Software and systems work for a Formula Student Driverless racecar, spanning ROS 2 integration, localization, mapping, perception interfaces, and embedded deployment.

Overview

This project covers the software stack around autonomous racing: turning sensor data into a usable vehicle state estimate, maintaining a map of the cone-defined track, and deploying the stack on embedded compute hardware under competition constraints.

Autonomous Formula Student racecar driving through cones at FS Italy 2025
Track testing at Formula Student Italy 2025.

Responsibilities

  • ROS 2 software integration for autonomous racing workflows
  • localization, mapping, and cone-based environment representation
  • deployment and testing on NVIDIA Jetson-based compute
  • Dockerized development and runtime environments
  • event support during inspection, testing, and judging

Competition Context

Formula Student events turn the software into a full systems problem: the car has to work with real sensors, real timing constraints, inspection procedures, changing track conditions, and short debugging windows.

Technical judging discussion beside the Formula Student racecar at FS Italy 2025
Technical judging and system discussion at FS Italy 2025.

Testing

Track sessions are where the assumptions in simulation and log replay meet the actual vehicle. The software has to tolerate noisy detections, changing grip, sensor alignment issues, and practical operational constraints around staging and recovery.

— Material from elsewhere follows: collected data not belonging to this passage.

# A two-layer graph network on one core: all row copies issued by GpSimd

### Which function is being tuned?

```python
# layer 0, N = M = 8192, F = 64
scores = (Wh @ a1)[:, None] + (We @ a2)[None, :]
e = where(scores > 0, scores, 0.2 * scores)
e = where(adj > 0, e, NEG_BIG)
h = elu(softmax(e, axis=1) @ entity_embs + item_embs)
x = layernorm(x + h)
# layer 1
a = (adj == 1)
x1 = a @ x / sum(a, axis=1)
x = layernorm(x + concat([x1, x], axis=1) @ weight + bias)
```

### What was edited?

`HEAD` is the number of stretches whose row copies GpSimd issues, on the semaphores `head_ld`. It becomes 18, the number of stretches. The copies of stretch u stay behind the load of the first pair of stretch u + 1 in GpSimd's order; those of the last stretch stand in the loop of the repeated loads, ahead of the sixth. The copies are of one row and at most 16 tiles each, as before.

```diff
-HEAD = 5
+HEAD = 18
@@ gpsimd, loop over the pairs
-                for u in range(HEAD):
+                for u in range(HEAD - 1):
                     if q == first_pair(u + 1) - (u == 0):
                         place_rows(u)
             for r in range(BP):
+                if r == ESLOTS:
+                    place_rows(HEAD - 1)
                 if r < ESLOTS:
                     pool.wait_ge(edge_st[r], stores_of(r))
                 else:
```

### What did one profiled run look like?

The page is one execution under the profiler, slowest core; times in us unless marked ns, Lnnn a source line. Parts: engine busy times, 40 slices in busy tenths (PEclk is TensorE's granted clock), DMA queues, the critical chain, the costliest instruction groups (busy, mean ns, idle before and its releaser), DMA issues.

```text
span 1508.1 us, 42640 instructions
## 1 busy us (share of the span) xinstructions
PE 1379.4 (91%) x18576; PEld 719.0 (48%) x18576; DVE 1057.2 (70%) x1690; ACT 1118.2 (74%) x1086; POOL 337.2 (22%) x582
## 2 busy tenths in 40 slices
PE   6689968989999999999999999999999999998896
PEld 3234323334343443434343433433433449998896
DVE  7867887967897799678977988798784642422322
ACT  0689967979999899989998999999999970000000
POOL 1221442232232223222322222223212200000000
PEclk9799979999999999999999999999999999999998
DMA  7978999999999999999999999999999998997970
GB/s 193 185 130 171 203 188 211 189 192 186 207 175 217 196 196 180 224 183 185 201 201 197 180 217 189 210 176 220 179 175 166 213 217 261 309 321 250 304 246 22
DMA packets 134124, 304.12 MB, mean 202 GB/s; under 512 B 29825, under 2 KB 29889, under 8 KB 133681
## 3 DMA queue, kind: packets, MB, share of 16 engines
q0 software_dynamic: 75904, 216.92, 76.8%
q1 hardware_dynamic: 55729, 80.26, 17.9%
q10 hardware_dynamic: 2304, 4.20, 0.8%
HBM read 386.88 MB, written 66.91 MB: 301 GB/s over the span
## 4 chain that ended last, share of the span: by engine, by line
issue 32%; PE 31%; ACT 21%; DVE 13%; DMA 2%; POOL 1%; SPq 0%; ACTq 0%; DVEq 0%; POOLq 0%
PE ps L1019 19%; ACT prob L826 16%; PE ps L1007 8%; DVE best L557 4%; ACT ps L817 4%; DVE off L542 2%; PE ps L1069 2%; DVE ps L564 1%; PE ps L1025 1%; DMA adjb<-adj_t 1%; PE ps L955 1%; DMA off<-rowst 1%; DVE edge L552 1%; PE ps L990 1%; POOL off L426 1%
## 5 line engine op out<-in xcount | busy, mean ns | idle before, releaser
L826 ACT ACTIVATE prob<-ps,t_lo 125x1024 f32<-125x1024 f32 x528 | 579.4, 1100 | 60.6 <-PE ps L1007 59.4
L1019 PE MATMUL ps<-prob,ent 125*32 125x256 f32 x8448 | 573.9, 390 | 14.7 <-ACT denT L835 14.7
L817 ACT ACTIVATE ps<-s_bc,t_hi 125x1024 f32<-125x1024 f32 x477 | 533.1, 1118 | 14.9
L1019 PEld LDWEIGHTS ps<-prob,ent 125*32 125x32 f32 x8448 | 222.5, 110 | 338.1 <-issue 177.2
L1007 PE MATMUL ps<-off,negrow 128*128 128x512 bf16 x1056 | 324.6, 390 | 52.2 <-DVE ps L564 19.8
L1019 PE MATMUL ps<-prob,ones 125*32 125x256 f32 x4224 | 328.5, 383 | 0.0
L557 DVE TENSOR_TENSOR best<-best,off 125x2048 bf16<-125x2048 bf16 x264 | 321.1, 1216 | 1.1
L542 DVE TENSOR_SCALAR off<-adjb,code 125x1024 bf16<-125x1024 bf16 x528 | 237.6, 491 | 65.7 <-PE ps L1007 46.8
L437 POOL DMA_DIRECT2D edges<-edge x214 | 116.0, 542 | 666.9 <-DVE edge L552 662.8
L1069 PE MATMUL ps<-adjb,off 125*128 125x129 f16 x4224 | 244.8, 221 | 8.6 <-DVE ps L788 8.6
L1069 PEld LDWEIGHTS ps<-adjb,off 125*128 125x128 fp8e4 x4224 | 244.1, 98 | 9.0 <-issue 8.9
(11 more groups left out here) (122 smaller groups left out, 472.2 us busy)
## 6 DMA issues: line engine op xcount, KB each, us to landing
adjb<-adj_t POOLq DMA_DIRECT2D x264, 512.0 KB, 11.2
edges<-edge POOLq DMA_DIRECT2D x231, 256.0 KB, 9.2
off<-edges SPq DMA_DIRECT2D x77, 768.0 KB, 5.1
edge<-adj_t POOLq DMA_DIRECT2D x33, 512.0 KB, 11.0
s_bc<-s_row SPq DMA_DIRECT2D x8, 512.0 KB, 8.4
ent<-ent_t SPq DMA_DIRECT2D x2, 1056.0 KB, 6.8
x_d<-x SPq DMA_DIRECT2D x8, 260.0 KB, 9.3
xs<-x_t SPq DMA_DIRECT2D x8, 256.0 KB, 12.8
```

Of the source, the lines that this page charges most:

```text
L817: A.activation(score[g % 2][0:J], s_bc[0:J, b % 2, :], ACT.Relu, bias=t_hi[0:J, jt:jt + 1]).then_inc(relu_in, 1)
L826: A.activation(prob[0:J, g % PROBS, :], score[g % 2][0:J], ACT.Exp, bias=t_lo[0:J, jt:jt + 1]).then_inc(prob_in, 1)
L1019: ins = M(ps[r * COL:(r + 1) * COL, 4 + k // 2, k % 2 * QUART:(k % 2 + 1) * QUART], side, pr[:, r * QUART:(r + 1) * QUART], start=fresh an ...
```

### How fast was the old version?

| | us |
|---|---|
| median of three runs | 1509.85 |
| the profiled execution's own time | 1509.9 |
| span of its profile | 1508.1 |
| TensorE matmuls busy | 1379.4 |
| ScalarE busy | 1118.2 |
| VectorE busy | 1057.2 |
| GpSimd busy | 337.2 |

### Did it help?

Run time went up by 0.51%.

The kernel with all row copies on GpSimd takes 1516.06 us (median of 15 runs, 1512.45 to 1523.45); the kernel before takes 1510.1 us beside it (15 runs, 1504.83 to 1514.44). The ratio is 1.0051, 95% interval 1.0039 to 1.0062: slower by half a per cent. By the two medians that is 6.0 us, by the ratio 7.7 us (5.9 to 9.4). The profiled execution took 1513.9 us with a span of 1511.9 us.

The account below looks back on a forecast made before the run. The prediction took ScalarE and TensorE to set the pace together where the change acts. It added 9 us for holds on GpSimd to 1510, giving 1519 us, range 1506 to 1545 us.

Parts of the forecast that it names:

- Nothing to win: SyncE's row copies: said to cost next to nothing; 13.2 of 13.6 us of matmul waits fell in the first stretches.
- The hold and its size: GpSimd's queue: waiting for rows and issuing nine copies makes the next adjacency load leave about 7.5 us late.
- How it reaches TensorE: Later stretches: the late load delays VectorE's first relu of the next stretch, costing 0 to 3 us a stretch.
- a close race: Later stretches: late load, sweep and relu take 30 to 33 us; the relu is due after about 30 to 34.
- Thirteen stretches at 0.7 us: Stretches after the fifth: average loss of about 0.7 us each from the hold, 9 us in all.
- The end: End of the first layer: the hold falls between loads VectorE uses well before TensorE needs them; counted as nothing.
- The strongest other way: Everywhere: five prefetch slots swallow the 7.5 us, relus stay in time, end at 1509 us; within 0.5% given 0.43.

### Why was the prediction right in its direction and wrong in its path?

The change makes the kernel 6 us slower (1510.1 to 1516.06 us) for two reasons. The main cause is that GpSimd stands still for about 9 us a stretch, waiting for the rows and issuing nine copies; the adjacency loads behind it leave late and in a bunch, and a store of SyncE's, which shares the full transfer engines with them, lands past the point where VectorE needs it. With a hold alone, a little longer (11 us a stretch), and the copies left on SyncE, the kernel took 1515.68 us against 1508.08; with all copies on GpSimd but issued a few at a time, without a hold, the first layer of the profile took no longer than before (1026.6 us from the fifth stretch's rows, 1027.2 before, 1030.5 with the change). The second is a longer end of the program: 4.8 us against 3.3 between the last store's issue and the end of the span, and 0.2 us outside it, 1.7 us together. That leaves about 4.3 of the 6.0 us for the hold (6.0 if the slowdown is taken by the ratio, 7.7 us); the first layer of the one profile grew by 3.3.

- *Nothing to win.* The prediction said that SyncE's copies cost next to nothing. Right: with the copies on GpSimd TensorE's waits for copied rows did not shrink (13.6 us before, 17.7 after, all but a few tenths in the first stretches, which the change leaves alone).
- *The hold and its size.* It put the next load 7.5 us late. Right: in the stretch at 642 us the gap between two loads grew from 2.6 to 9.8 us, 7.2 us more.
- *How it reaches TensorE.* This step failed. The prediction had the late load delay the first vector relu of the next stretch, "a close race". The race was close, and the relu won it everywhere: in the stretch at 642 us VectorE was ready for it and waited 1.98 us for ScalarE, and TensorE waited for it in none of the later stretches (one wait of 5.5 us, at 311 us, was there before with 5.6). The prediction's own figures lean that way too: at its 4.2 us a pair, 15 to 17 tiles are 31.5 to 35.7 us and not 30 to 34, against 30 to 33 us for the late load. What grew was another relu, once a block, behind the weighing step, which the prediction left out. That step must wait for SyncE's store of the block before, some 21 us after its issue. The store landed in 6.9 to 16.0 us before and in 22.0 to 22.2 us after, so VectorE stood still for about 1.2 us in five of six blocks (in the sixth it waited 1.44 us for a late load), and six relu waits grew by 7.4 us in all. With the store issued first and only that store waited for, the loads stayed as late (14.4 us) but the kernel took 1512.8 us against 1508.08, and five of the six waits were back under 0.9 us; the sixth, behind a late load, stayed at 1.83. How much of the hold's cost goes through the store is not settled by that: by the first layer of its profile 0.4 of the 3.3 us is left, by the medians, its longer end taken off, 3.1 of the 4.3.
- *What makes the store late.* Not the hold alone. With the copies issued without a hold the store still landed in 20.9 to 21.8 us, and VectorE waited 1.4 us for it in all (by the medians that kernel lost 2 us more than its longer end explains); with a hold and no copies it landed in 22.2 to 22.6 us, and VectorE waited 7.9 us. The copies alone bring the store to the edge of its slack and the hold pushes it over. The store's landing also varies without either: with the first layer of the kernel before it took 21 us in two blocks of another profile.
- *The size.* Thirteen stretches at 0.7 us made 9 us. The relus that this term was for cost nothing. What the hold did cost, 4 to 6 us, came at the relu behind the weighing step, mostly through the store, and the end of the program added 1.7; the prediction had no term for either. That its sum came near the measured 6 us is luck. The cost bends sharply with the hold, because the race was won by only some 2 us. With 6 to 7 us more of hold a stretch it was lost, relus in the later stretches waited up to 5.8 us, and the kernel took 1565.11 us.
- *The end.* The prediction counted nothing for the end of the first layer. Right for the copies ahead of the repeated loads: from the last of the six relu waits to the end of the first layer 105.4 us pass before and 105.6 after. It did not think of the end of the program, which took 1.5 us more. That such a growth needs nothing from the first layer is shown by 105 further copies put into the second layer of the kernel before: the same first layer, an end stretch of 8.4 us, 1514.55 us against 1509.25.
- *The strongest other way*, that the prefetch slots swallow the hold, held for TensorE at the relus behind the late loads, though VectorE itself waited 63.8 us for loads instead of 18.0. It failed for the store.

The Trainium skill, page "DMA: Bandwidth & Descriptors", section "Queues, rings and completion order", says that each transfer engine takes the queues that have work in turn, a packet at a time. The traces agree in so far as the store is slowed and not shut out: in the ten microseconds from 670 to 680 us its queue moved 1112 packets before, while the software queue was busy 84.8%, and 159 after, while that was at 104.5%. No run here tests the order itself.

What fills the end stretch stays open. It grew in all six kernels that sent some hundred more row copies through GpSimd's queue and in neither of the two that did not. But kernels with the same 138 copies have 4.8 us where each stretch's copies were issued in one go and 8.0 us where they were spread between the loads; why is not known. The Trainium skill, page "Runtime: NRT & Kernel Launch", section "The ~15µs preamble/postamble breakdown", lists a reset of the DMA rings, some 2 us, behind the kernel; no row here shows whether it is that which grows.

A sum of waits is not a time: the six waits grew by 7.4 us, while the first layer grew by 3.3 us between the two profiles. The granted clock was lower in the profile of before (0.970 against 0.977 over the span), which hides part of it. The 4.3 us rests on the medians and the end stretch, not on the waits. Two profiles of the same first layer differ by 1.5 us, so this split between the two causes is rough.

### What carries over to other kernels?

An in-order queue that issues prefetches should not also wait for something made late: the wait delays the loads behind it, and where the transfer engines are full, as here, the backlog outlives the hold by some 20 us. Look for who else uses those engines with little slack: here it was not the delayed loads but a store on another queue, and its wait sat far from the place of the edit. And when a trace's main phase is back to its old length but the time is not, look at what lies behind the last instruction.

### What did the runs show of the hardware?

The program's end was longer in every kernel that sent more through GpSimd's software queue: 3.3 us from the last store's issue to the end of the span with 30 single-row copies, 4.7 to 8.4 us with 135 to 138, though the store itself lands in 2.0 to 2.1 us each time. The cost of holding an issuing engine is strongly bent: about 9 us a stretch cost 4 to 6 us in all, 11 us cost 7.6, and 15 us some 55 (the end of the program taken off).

Rear view of the autonomous Formula Student racecar aligned with cones
Vehicle staged on a cone-defined course.
Team member beside the autonomous racecar during rainy EBS testing
Rainy test conditions during event operations.

Technologies

ROS 2, C++, Python, NVIDIA Jetson, Docker, Linux, sensor integration, localization, mapping, and autonomous racing tooling.

Event Media

Team member working near the racecar tire at FS Italy 2025
Pit and setup work around the vehicle.